« J’ai grandi à Trélex. On était une grande et merveilleuse famille. Vous savez, en vivant à la campagne, on est riche ; on vit avec la nature, on a l’air, on a tout. On avait beaucoup de vignes, puis on allait garder les vaches. Quand on allait porter le lait à la laiterie avec les boilles, c’était le salaire du mois. Et puis quand on tuait un cochon, c’était notre viande pour tout l’hiver. Et tous les samedis, ma maman ouvrait une plaque de chocolat. Qu’est-ce qu’elle faisait pas pour ses gamins !
Mon père il montrait pas ses sentiments. On avait des domestiques qui disaient « votre papa il est dur ». Je disais « vous savez, mon papa il crie, mais il est pas méchant. » Ça fait partie de la campagne ; pour les vaches, il faut bien crier pour qu’elles comprennent. Et dans le temps, on montrait pas ses sentiments. Il pouvait pas montrer l’affection comme il aurait voulu, parce qu’il en a pas beaucoup reçu. Mais il avait beaucoup de cœur, il était le premier à rendre service. Et nos parents n’ont jamais baissé les bras, vu la situation que maman était gravement malade. Elle avait la tuberculose. Je devais avoir 14 ans quand on a été placés chez des oncles et tantes. Je trouve ça beau qu’on ait été pris comme leurs propres enfants. C’est une richesse, monsieur.

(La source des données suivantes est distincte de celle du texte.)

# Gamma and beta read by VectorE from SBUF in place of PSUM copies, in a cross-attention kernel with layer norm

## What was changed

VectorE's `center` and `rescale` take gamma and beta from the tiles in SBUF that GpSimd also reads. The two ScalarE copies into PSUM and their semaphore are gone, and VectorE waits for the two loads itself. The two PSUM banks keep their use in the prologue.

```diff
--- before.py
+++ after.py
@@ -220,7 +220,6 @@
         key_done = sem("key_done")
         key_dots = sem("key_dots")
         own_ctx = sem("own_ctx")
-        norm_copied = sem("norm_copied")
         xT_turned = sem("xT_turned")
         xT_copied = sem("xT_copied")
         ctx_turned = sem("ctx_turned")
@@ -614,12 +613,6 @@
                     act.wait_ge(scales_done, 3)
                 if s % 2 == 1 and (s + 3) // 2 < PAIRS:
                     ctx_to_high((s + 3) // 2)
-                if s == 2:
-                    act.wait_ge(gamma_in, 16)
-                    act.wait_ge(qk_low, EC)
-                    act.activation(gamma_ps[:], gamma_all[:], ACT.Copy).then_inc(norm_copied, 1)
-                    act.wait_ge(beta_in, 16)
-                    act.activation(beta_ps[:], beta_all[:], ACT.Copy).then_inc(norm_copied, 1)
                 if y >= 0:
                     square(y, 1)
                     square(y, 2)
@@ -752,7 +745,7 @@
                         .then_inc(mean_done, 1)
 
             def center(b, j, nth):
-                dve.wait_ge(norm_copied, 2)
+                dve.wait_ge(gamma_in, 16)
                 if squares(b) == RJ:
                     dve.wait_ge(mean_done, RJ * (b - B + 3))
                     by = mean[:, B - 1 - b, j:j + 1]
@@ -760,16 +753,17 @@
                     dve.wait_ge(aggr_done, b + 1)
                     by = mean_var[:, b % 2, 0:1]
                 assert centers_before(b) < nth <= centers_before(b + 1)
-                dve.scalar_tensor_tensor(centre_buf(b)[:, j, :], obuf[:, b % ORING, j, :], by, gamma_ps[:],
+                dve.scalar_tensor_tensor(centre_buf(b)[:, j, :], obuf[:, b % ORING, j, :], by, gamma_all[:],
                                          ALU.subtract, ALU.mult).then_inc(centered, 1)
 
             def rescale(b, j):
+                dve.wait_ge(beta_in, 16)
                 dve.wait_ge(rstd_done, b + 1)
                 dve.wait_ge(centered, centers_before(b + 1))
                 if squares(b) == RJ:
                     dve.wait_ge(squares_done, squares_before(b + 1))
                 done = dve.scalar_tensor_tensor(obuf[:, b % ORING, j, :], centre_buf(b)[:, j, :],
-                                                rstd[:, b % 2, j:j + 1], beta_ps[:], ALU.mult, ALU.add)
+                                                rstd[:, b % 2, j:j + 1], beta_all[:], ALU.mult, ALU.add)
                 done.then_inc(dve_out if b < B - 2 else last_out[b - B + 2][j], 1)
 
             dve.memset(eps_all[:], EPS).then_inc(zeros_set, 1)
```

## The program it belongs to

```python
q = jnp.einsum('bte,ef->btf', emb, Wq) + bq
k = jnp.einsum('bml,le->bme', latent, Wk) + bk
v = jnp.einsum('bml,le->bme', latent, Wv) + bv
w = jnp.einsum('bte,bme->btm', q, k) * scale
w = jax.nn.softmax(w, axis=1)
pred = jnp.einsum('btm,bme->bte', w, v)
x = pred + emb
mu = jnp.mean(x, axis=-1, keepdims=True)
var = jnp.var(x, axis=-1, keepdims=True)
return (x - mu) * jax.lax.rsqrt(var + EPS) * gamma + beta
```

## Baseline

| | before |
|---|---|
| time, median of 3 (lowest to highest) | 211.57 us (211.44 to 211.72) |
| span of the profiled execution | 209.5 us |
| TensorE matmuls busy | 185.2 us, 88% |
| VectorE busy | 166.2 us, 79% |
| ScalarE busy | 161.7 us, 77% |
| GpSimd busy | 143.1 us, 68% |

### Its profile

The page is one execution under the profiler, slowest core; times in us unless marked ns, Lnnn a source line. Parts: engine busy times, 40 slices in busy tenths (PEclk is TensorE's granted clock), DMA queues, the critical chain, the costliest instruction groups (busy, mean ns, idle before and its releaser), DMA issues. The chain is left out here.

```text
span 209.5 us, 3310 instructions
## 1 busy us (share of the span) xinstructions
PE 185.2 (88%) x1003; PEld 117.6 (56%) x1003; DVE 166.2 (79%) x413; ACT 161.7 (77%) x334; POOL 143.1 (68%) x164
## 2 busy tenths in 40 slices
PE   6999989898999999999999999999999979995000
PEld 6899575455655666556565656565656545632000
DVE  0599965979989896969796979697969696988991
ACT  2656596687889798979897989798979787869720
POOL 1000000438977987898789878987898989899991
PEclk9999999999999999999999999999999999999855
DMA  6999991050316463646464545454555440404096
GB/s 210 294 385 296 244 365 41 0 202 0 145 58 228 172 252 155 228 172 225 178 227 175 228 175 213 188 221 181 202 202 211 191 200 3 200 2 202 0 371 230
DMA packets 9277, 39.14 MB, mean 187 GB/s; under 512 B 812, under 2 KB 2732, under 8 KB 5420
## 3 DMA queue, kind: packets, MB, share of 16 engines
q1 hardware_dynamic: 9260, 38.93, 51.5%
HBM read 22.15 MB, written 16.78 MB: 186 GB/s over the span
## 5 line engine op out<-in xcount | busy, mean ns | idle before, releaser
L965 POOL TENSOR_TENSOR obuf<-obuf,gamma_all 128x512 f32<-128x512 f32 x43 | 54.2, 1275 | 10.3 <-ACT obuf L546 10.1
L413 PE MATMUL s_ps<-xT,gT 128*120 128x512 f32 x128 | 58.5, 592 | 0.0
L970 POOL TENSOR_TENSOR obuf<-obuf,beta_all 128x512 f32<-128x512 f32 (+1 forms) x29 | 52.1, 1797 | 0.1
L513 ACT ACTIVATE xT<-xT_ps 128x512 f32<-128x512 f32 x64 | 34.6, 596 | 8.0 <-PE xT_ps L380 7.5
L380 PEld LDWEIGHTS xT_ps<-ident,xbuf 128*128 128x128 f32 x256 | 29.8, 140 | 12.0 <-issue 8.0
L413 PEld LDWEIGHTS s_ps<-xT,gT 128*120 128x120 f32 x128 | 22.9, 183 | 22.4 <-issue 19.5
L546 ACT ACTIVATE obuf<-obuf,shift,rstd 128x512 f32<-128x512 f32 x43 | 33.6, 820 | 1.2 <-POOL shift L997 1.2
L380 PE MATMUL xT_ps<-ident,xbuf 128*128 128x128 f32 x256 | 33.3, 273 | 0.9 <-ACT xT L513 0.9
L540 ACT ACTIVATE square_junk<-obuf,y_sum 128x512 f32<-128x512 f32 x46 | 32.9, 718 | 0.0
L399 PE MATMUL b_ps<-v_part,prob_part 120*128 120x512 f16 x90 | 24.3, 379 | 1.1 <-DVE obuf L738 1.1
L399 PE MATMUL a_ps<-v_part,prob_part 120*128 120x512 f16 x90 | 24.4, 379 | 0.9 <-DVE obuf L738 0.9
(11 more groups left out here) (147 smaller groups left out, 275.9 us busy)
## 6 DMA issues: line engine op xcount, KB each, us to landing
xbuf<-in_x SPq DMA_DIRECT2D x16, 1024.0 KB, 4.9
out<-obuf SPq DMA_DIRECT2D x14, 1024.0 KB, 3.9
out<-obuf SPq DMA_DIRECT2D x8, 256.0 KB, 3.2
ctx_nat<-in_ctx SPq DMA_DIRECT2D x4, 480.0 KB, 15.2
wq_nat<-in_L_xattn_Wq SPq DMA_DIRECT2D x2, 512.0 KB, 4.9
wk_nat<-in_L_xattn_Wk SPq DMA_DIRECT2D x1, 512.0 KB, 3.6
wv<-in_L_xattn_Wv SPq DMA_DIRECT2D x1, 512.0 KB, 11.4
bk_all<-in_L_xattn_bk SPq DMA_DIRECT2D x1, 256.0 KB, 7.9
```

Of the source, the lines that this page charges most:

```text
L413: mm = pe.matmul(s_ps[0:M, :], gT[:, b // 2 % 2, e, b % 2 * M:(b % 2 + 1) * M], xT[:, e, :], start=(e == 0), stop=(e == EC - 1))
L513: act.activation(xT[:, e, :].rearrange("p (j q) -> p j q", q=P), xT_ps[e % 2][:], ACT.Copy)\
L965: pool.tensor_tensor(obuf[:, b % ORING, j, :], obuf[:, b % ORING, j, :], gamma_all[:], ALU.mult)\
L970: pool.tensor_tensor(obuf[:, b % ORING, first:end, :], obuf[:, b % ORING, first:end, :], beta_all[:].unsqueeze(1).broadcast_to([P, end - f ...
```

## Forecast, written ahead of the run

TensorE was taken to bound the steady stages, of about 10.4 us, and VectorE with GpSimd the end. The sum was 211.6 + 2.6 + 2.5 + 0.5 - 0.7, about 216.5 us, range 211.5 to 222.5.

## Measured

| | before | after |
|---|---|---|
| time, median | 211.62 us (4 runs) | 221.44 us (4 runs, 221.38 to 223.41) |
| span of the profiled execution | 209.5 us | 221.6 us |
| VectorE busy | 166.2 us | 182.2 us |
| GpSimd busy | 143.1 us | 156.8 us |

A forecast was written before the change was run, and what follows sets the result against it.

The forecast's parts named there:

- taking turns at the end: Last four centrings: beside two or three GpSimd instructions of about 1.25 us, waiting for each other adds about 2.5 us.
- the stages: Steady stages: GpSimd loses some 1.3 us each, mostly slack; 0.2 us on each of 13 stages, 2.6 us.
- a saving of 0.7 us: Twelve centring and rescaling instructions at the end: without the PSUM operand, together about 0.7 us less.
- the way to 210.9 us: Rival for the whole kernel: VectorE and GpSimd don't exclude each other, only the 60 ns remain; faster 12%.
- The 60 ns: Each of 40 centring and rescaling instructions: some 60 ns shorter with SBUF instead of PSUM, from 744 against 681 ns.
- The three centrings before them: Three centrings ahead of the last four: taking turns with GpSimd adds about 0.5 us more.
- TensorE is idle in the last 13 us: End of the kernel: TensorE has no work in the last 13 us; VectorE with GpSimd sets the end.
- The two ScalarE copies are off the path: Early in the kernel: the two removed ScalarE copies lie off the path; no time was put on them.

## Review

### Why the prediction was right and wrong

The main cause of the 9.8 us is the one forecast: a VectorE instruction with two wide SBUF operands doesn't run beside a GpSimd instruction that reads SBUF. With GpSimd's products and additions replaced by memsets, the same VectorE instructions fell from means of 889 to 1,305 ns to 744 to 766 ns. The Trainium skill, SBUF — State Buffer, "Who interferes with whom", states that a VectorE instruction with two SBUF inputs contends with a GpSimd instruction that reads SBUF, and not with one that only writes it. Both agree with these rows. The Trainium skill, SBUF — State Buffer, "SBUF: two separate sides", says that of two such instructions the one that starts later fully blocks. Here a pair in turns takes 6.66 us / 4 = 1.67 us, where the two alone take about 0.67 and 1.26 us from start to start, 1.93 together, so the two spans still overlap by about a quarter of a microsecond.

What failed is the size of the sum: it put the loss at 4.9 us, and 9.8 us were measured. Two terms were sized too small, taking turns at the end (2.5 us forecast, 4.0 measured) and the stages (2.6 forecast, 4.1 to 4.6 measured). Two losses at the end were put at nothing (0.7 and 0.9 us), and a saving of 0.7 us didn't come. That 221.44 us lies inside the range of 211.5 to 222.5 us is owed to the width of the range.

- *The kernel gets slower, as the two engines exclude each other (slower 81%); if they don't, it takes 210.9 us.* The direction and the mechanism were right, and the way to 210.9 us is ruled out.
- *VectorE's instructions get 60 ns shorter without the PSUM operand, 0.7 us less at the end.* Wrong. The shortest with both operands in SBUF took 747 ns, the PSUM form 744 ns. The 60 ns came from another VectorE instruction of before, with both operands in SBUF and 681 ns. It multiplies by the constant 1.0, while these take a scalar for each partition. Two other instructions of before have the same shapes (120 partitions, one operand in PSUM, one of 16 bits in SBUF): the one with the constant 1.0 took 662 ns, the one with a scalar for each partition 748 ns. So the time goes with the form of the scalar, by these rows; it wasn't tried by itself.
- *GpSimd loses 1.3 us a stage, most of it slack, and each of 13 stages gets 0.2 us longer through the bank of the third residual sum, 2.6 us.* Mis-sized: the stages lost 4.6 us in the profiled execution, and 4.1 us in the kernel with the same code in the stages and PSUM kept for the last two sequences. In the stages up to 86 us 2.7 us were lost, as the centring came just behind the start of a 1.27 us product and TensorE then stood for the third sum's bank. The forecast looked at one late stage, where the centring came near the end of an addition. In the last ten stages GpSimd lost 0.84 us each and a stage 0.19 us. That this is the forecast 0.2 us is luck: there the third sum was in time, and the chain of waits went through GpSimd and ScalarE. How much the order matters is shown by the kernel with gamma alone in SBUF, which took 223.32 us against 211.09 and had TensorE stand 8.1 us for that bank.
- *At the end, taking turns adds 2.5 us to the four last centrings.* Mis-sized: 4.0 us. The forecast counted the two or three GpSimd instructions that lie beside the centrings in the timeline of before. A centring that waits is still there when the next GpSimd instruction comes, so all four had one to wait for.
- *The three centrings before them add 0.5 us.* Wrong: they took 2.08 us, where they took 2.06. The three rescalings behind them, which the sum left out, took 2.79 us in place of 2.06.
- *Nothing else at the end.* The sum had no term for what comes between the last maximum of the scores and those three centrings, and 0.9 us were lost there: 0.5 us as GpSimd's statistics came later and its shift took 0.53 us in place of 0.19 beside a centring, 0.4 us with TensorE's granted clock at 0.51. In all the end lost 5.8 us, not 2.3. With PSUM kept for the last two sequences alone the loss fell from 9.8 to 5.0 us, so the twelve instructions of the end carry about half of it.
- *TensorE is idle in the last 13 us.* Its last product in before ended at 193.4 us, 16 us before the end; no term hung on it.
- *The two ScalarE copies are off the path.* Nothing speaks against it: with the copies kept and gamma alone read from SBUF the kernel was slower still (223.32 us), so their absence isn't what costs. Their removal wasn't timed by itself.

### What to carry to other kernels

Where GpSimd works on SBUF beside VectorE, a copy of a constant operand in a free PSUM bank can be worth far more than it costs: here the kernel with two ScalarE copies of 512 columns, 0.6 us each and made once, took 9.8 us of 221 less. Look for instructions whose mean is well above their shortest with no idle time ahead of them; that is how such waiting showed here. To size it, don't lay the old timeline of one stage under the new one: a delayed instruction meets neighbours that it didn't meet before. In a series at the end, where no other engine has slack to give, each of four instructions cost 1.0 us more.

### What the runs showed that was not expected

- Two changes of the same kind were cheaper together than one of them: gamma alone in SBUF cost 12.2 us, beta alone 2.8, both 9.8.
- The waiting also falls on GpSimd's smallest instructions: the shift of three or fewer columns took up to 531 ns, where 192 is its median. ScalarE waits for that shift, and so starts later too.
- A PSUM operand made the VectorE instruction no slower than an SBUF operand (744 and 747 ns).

À 22 ans j’ai aimé un homme et puis j’ai eu un enfant de lui. À cette époque c’était la vergogne d’avoir un enfant hors-mariage. On m’a montrée du doigt, on m’a fait beaucoup de mal. On dit toujours que l’homme est blanchi et la femme est salie. Mais j’ai montré que j’étais capable de supporter ce mal. Puis j’ai eu de la chance, mon père l’a acceptée. Ma fille c’était quelque chose pour lui. Il aurait pas fallu lui prendre !
Maintenant je vais sur mes 83 ans, je suis arrière-grand-mère, et c’est que du bonheur. J’accepte mon âge, et je suis bien dans ma peau. Quand j’étais jeune je me disais « mais pourquoi on meurt ? » J’acceptais pas la mort. J’ai mis du temps à comprendre. Ça fait partie de la vie. On n’est pas propriétaire, on n’est que locataire. On fait tous partie de cette grande chambre à coucher [rires] ! Moi, j’ai fait de façon que je sois ensevelie à Trélex. Je veux être avec l’équipe [rires] ! »
(Parc Geisendorf)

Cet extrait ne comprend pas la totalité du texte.